Küser se eğer dudakların bana kelimelerin bana, dilim kanar o zaman lal olurum.
Küser se eğer ellerin tenime kırılır parmaklarım bin farklı yerden bir dal olurum.
Küser se eğer gözlerin gözlerime farkım olmaz karanlık odalardan kör kuyu zindanlar dan görmez gözlerim geceden zifiri olur her yer bir ihtiyar olurum.
Şimdi sanki kara bir fırtınaya tutulmuşum,
Ve suskunluğun sanki kıyametin habercisi.
Saçlarının sırtında uzanışı yeryüzünde ki en güzel şelaleyi kıskançlıktan kurumaya itebilirdi.
Ağlarsa gözlerin,
Yağmur yerden yağardı, toprak gökten düşerdi.
Suskunluğun,
Deprem kıyamet.
Güneşin varlığı ve doğuşu, sana ihanet.
Hangi mevsimdeyiz kış aylarında yazı yaşatıyorsun.
Gözlerin de bin çiçek yetiştirip dudaklarında bir bahçe yeşertiyorsun.

Zifiri yollarda sokağımı kaybetmişim sokağına çıkmak için uzaklardan gelen bu sese koşuyorum.
Susuyorum,
Sonra oturup ağlıyorum,
Dokunamadığım saçlarına,
Sarılamadığım kollarına,
Başımı koyamadığım omzuna…
Bu özlem neyin nesi,
Sahi,
Dokunmadan ve görmeden çektiğim bu özlem sevdaya dahil mi ?
Belki,
Dokunsa ellerim ellerine eriyecek tüm eklemlerim kaybolacak ellerinde.
Belki dokunsa ellerim ellerine kırılacak tüm parmaklarım
Ama bitecek yaşadığım yaslarım, Ve dinecek kanayan yaralarım.
Ağlayan gözlerin olursa eğer düşen her damlayı kendime sayarım. Geçen ve giden ve takvimden düşen her günü her saatin dakikasını saniyesini ve salisesini senin ağladığın her dakika için akrep ve yelkovanın tam göğsüne kalemimi saplarım.

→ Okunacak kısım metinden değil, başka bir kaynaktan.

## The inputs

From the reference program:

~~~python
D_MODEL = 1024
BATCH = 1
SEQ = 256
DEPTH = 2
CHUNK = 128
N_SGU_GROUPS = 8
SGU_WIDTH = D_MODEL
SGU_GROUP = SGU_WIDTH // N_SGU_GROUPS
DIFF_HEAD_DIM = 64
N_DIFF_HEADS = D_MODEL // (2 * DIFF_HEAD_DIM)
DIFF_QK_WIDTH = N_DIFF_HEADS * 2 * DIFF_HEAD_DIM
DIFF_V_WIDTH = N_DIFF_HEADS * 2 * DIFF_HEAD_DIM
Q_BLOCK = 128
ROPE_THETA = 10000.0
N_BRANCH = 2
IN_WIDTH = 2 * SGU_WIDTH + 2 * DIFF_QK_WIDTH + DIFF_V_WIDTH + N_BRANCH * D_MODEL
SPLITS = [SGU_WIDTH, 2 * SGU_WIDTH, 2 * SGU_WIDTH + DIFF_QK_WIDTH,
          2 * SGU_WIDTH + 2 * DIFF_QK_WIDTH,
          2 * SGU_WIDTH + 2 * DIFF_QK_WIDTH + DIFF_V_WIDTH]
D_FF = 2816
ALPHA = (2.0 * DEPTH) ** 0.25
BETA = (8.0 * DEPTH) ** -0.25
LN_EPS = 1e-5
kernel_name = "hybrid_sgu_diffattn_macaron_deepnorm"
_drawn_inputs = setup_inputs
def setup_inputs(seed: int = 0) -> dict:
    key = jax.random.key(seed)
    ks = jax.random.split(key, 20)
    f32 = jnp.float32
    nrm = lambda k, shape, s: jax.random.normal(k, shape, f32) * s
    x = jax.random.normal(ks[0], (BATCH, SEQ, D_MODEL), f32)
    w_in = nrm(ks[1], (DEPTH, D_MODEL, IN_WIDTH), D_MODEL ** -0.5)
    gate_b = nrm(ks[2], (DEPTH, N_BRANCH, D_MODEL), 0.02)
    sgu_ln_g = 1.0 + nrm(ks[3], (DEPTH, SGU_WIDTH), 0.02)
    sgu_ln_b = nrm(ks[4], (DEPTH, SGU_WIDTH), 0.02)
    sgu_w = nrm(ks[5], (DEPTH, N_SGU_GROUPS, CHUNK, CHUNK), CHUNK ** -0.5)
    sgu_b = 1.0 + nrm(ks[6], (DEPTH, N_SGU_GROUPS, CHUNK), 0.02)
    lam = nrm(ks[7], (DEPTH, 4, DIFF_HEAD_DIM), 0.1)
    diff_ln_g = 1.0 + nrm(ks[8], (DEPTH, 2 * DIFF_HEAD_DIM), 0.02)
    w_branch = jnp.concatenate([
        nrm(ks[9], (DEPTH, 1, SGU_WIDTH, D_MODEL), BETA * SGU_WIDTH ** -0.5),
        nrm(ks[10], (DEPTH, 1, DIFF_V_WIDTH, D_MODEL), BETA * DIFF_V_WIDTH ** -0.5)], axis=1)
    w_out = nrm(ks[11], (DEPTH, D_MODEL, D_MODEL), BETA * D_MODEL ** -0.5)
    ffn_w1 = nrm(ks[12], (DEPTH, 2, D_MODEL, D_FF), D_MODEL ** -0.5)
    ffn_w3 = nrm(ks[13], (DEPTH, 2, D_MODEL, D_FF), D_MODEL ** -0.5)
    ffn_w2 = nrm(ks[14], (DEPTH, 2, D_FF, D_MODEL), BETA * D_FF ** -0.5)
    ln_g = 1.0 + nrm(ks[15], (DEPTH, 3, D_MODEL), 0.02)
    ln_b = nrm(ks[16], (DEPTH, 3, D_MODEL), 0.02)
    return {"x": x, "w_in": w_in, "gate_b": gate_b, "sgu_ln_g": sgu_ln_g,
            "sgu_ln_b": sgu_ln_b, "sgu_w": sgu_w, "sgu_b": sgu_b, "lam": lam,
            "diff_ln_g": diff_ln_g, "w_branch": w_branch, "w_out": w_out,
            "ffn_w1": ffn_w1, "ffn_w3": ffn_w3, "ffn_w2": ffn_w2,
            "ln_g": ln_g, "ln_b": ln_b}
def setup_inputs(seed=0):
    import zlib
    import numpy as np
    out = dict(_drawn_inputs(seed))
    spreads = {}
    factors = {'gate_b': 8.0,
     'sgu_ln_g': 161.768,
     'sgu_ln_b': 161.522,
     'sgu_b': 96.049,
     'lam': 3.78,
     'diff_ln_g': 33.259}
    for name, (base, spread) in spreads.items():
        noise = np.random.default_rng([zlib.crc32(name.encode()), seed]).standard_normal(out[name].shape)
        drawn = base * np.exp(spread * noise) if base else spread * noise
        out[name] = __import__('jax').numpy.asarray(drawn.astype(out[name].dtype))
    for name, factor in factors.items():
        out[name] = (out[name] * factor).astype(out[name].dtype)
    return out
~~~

Ve ağlayan gözlerinden öperdim Dudağımda bir orman filizlensin diye.
Ve yüzünü alırdım avuçlarımın arasına,
İçinde çiçekler yetişsin diye.
Bir bank kursam dudağının kenarına ‘Tam Gülüşünün yanına.
O zaman,
Koca şehir yansa umurumda olmaz o an.
Kovsa dünya beni aklından ama silinmez benim bu hatıram..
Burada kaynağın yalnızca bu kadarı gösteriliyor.